Sri Chinmoy: It was so kind of you to be with us. We have enjoyed your company, and we shall only increase and illumine our friendship. Here we had such a wonderful time. I pray to our Lord Beloved Supreme to make you the choicest instrument of our beloved Mother India to spread her light throughout the length and breadth of the world. May you be the supremely choice instrument spreading Mother India’s sempiternal light. You have been to so many countries! I am absolutely sure you have offered Mother India’s inner light, pristine beauty and purity, and I would like you to continue.

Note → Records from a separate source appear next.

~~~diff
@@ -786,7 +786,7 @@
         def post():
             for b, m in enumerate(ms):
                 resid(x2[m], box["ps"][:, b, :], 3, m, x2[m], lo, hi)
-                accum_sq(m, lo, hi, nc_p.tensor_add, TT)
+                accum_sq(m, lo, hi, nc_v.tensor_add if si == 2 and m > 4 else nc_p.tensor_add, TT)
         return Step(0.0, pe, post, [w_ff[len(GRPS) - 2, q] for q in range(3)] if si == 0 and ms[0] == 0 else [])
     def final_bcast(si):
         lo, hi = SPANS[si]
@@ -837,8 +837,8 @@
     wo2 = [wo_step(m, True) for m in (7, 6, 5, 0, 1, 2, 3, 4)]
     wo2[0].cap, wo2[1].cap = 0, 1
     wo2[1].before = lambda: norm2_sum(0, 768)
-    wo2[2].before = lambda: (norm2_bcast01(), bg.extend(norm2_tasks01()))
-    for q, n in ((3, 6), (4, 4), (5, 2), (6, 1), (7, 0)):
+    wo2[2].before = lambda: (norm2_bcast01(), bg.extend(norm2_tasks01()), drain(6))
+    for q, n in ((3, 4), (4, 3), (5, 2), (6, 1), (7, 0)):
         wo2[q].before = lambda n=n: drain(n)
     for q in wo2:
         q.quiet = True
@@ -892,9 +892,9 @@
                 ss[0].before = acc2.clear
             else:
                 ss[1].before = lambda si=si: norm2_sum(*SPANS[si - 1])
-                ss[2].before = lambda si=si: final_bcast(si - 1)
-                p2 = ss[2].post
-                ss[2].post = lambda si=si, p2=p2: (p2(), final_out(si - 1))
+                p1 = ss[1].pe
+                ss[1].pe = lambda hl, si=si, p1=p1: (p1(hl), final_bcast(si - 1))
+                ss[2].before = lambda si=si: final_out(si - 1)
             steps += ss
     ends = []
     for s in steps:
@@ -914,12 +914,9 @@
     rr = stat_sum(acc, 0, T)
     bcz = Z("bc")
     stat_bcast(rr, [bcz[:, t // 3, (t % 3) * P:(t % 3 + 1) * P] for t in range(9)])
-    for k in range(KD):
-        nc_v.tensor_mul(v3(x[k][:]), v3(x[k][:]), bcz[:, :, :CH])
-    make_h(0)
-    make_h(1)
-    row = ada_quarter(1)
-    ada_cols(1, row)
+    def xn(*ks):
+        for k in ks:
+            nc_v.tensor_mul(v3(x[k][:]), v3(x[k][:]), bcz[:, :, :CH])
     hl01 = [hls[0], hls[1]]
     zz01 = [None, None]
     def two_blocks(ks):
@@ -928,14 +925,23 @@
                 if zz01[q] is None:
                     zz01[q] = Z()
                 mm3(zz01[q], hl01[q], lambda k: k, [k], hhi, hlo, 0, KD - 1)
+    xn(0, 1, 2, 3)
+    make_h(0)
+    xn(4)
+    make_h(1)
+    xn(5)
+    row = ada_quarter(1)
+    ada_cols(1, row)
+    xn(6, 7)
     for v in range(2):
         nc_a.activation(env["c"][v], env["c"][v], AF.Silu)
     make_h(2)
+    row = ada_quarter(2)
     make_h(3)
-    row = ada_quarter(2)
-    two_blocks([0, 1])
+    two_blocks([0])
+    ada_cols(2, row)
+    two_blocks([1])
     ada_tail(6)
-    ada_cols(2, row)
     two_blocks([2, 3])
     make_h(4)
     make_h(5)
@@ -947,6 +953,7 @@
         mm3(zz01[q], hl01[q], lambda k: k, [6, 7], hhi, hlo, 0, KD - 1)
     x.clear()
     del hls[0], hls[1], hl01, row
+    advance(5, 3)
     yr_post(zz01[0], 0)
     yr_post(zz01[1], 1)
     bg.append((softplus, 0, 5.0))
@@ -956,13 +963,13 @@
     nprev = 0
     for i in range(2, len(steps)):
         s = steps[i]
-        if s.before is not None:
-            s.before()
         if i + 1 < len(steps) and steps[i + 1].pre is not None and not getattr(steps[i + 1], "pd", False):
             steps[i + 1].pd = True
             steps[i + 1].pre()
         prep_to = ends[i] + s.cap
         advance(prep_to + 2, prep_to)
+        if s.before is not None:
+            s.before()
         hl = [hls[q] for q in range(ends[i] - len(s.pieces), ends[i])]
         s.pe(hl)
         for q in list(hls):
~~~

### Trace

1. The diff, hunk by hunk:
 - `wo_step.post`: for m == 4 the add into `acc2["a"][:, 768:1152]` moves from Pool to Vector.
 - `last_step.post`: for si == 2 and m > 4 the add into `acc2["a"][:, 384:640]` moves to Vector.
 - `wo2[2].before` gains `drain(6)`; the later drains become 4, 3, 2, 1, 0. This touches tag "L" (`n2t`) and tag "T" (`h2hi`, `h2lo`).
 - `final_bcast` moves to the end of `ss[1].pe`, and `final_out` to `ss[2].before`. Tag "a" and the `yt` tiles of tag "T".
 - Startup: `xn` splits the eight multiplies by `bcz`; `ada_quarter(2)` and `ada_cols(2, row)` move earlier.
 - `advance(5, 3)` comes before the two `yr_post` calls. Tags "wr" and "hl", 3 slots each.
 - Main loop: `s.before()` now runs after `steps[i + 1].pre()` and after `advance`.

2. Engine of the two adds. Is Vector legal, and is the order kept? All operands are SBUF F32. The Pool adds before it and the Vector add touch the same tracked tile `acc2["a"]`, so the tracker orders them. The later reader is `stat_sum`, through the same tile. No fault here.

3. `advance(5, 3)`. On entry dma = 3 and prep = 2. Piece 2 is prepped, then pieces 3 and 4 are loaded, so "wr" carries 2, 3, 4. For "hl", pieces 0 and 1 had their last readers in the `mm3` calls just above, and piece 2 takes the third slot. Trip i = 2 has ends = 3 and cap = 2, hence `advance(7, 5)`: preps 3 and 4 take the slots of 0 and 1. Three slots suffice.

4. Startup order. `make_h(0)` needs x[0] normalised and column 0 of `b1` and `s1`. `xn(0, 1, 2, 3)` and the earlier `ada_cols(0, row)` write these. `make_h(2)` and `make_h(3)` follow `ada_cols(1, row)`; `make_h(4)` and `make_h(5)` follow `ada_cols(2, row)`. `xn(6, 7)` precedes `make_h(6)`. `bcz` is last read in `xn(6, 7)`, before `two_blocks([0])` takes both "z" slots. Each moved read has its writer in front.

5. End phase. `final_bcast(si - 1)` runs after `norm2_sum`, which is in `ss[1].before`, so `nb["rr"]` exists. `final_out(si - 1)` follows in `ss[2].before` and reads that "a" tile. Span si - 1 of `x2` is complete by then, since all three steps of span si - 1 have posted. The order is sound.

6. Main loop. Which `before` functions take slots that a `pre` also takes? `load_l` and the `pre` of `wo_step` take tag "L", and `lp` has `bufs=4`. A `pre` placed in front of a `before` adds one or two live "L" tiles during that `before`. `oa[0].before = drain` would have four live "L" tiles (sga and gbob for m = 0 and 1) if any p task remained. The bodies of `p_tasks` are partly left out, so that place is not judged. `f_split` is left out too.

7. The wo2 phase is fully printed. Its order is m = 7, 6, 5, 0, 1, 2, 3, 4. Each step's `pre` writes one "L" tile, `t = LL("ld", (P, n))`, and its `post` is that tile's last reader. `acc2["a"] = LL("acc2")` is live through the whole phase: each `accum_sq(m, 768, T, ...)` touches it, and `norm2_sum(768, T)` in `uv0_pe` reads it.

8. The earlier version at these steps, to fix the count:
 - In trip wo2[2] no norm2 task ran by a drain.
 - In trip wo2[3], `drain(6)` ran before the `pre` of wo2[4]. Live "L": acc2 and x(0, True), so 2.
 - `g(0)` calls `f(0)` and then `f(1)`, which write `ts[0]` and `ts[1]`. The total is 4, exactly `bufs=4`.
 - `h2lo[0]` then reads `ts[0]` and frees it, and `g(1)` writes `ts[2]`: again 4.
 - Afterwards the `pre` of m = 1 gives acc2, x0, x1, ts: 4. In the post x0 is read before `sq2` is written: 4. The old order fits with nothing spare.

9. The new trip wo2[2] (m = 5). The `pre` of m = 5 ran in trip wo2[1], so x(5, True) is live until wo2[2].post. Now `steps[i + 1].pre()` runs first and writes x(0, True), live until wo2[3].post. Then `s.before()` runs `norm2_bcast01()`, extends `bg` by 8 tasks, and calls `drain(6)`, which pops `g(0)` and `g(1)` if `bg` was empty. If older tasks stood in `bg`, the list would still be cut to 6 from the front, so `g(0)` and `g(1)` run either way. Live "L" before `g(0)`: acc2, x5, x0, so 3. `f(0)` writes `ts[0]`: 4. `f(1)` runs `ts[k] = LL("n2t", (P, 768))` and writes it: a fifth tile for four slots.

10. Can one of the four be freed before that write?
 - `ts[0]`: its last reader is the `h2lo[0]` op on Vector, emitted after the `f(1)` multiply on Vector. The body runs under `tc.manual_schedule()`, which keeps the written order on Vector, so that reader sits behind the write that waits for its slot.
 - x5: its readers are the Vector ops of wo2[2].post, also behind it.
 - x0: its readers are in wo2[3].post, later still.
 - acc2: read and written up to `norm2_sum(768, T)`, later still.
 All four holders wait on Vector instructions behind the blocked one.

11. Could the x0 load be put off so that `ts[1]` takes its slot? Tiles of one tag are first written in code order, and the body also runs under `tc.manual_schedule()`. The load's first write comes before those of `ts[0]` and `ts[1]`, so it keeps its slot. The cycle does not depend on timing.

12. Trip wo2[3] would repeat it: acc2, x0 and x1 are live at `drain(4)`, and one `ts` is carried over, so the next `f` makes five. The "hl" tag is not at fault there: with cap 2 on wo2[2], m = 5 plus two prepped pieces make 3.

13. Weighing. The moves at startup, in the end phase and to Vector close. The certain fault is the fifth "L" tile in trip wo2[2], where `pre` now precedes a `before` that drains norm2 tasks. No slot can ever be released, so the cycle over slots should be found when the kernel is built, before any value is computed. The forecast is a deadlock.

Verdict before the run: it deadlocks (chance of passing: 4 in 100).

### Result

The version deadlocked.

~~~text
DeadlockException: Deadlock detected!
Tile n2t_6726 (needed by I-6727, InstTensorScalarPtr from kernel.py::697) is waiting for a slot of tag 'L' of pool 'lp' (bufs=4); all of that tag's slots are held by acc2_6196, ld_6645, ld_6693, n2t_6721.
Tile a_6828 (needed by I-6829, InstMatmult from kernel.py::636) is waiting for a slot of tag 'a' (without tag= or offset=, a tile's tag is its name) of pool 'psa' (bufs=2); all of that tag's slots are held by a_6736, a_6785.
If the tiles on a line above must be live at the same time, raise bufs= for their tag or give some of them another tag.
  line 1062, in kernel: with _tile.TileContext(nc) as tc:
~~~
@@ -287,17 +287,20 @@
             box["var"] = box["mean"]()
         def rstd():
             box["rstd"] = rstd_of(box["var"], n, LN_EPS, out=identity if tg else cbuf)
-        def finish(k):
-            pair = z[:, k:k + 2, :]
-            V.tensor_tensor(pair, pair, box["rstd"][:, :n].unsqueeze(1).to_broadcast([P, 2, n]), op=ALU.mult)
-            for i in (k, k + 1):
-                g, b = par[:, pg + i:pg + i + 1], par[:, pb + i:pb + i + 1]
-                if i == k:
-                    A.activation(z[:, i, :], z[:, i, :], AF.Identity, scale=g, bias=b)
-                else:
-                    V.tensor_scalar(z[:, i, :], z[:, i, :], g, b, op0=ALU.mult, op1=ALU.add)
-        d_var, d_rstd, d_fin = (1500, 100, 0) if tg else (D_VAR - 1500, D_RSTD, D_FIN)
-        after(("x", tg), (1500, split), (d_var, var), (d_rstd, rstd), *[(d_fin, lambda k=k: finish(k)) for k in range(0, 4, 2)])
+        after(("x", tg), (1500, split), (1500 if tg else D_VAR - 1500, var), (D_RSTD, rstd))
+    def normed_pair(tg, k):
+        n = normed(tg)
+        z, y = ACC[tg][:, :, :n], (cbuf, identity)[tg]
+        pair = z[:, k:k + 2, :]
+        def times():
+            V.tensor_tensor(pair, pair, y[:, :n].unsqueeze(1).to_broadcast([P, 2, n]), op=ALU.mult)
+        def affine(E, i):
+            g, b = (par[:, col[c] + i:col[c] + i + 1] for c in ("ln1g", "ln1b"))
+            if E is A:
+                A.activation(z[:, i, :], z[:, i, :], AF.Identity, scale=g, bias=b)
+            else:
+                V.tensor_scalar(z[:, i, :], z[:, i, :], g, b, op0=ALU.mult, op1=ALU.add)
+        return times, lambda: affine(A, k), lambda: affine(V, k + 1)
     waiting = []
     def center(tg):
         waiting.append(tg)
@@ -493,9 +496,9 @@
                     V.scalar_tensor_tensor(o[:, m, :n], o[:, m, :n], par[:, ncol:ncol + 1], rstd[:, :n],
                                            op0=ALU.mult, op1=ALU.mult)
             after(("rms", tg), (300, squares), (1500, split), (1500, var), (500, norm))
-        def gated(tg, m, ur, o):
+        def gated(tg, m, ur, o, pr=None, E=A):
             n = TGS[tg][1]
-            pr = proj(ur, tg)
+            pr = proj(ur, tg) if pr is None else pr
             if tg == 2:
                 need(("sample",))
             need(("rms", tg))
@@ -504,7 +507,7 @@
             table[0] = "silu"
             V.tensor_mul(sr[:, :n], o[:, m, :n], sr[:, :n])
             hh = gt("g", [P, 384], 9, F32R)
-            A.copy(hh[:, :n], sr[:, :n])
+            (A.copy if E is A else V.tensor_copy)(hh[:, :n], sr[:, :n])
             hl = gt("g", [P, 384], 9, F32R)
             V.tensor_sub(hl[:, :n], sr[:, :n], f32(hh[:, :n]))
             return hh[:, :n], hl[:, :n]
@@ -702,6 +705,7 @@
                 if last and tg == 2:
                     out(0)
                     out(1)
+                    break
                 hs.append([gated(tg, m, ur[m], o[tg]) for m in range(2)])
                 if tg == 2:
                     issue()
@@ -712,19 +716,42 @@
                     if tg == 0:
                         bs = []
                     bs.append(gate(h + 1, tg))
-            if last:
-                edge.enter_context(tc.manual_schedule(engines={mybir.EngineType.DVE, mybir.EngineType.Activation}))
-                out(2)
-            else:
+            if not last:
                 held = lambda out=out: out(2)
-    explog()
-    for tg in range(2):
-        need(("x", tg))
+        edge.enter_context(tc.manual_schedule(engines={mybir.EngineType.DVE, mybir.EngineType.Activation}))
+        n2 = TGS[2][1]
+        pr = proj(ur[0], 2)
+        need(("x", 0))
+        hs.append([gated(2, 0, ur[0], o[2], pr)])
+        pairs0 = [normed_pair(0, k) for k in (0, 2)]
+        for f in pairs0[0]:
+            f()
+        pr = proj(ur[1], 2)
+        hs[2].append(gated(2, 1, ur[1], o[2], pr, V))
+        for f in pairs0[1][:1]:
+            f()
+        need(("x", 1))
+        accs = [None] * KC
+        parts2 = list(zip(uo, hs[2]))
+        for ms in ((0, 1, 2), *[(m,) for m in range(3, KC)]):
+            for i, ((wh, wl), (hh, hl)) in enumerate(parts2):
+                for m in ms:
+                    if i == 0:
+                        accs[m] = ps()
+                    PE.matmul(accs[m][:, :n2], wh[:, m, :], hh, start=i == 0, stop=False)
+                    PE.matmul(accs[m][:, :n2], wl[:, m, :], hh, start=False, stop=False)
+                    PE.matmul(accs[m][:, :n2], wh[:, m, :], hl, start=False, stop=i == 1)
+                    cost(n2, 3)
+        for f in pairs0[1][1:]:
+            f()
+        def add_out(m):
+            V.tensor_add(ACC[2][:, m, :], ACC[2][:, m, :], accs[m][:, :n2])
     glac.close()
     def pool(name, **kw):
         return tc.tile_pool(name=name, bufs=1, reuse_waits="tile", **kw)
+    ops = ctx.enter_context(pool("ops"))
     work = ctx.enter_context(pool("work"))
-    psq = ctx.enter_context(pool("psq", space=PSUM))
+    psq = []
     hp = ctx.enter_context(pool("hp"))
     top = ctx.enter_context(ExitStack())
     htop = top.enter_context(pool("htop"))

Our philosophy is progress, progress, progress and self-transcendence. What you have done is good. But God within us wants us to be better, best and perfect, to increase our divine qualities, to serve Him in every possible way. You are now carrying the supreme message of Mother India here to America. Not only to America, but to the East, West, North, South — everywhere. I pray to the Absolute Supreme for you to spread His infinite Light. This is my most sincere prayer, coming from the inmost recesses of my heart.

Mrs. Tripathi: Thank you so much. It is the most beautiful blessing. Thank you very much.